(Stored data)
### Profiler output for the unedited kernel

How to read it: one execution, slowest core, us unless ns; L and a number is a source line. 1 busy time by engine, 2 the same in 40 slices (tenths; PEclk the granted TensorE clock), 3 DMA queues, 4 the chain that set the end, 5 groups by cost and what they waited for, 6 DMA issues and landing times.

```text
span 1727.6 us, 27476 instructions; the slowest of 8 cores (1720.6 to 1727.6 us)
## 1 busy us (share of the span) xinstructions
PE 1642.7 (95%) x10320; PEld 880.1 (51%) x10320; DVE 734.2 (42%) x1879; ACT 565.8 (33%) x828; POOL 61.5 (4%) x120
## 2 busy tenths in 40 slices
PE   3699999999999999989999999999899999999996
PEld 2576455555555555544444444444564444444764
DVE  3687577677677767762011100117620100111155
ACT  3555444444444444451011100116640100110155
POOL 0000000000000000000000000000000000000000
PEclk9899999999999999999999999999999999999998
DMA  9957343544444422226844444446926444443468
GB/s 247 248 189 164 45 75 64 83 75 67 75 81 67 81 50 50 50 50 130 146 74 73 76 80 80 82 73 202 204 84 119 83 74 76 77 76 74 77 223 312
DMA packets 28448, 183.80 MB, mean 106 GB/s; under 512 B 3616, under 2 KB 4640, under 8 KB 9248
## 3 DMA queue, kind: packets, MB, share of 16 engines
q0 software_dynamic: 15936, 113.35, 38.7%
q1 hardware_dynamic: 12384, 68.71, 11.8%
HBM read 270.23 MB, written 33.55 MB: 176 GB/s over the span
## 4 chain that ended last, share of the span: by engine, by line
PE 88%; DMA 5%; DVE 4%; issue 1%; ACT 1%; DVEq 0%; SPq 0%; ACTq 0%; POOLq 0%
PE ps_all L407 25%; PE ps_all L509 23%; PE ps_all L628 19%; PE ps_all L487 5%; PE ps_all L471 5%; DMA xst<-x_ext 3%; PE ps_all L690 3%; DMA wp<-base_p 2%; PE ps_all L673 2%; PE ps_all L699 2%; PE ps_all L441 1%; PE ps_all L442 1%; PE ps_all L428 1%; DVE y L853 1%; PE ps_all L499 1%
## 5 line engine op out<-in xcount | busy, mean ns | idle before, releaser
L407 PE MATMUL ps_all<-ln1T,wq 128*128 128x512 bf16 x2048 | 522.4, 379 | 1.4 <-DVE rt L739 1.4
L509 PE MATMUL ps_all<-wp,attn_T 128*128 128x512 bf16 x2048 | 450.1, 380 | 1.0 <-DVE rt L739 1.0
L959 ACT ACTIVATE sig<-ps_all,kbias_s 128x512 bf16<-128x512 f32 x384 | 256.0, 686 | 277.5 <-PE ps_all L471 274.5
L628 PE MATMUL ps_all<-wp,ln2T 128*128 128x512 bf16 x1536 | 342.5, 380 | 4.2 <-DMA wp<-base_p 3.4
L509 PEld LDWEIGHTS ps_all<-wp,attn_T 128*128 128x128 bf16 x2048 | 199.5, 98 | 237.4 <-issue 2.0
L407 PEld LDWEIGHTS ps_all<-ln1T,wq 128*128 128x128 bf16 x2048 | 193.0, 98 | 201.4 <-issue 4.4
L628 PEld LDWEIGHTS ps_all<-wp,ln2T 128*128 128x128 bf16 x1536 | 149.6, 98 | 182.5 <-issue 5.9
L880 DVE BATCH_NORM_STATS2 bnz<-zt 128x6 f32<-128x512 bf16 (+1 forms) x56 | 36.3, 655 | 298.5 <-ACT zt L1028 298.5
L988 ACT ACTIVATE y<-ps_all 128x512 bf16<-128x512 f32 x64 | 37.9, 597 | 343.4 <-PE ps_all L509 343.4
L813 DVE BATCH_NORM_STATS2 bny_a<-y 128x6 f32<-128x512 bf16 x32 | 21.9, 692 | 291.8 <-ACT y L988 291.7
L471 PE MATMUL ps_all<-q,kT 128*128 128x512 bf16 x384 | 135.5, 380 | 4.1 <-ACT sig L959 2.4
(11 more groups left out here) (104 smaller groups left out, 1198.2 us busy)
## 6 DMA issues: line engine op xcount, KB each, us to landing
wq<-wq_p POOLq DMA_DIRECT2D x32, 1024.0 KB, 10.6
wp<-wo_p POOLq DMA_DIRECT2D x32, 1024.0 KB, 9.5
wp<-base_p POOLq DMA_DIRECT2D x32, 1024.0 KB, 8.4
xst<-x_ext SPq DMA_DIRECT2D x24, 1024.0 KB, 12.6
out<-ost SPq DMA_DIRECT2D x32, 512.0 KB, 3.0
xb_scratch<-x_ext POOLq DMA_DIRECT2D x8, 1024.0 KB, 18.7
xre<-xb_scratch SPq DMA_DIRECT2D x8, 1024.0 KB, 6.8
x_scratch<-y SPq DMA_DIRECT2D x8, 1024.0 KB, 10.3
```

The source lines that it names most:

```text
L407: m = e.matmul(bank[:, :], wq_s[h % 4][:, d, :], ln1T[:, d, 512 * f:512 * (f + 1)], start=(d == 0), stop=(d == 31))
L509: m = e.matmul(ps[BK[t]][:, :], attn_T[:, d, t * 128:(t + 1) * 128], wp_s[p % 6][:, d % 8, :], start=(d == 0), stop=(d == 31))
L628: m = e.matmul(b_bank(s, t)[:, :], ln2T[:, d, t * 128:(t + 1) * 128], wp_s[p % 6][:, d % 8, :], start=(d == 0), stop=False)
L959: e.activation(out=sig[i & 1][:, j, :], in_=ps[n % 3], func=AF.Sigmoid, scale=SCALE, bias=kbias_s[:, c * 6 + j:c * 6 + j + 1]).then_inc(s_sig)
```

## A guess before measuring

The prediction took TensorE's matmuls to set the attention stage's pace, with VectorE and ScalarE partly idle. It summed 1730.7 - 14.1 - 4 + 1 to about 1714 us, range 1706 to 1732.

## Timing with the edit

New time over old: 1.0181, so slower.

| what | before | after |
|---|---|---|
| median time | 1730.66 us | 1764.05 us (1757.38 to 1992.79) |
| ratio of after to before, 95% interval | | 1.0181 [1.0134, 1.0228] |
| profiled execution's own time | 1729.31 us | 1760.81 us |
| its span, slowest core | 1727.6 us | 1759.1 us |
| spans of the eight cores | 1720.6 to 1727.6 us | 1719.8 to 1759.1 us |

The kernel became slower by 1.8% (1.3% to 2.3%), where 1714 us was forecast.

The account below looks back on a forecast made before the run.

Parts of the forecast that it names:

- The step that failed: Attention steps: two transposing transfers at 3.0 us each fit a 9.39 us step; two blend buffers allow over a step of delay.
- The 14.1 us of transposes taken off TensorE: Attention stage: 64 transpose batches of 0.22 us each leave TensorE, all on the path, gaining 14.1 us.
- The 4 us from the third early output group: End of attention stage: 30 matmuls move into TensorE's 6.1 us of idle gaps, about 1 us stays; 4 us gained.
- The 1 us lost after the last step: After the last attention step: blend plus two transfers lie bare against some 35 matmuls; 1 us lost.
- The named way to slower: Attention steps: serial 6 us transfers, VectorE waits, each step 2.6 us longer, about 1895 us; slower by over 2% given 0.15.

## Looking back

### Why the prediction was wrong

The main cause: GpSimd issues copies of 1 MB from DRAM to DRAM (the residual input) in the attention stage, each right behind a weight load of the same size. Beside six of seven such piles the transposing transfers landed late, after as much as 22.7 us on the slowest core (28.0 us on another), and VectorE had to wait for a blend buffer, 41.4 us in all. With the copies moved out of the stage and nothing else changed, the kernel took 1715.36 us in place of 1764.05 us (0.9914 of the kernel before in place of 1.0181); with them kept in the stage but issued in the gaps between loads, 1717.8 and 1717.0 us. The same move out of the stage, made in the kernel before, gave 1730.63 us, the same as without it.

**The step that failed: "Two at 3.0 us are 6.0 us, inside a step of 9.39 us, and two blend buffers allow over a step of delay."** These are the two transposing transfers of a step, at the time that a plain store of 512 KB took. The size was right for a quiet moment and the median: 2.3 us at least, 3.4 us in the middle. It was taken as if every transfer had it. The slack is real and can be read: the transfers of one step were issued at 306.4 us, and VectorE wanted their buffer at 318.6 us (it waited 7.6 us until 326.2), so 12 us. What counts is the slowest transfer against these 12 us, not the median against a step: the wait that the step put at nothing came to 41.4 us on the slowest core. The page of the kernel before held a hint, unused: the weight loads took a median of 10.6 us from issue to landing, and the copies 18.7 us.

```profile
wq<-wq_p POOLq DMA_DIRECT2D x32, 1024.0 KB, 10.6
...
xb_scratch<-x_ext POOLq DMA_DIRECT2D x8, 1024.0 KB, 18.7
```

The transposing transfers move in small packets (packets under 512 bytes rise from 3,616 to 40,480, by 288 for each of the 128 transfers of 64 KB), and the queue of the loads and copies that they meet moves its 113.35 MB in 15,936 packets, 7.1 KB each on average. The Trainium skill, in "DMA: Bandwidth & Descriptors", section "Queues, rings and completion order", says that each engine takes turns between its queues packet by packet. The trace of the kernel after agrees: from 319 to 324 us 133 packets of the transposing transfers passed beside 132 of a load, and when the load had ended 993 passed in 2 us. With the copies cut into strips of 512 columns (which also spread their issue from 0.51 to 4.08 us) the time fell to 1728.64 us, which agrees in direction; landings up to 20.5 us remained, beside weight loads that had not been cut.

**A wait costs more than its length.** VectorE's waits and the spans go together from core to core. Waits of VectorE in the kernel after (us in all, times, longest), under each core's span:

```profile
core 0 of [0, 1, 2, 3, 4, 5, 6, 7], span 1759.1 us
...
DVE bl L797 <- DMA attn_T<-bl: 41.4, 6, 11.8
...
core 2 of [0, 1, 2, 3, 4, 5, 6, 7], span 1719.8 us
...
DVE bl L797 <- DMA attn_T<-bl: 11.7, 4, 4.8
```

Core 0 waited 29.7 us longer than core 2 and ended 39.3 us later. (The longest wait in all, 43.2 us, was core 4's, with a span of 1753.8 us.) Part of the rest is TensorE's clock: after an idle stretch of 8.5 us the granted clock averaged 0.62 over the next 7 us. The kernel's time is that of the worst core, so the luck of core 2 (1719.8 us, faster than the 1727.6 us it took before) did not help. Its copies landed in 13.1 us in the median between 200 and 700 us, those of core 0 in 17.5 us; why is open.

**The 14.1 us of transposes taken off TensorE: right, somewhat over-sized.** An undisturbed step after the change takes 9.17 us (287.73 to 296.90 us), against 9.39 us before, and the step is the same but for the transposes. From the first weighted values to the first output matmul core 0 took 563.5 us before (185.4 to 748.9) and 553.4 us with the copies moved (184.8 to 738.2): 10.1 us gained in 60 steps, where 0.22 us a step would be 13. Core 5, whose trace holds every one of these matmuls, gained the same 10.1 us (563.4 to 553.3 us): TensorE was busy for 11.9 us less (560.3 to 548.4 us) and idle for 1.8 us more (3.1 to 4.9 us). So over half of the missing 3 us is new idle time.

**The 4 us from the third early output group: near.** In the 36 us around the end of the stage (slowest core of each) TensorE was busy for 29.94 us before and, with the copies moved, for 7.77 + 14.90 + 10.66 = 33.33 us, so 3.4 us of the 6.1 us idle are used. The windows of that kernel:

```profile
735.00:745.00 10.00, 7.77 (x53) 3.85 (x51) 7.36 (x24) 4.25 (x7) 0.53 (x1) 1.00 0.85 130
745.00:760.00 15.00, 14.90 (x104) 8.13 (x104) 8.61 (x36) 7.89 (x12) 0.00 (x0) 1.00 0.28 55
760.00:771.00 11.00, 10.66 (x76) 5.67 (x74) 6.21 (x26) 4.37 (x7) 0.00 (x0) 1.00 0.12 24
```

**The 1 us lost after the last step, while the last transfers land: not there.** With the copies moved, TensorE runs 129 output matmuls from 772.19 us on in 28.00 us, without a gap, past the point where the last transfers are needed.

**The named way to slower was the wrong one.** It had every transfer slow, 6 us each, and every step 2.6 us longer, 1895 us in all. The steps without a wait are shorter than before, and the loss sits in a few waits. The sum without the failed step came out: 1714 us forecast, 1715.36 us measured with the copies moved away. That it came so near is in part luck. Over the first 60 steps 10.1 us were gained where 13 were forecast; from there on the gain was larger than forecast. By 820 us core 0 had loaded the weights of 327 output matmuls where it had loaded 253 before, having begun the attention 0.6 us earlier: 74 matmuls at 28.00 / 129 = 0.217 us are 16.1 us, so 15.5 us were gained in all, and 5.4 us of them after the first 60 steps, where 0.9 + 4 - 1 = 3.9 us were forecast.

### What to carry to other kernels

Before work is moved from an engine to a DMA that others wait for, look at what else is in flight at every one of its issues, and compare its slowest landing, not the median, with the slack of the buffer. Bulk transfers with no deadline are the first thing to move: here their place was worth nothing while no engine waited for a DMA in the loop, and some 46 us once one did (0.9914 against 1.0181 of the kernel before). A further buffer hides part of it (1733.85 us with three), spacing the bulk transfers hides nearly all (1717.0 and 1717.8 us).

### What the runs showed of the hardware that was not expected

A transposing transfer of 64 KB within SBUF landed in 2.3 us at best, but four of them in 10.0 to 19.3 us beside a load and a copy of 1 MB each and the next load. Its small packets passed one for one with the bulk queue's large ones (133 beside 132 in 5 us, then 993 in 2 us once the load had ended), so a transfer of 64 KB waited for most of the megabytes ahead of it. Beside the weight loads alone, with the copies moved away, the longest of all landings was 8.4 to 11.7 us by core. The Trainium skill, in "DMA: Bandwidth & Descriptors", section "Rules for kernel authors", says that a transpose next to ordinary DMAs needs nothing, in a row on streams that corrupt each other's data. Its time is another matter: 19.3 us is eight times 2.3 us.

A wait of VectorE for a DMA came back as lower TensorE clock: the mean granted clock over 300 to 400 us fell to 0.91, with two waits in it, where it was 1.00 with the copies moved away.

TASK OBJECTIVE = In the entries above, find lines with "source" and copy each.

REPLY TO THE EXERCISE =
How to read it: one execution, slowest core, us unless ns; L and a number is a source line. 1 busy time by engine, 2 the same in 40 slices (tenths; PEclk the granted TensorE clock), 3 DMA queues, 4 the chain that set the end, 5 groups by cost and what they waited for, 6 DMA issues and landing times.
The source lines that it names most:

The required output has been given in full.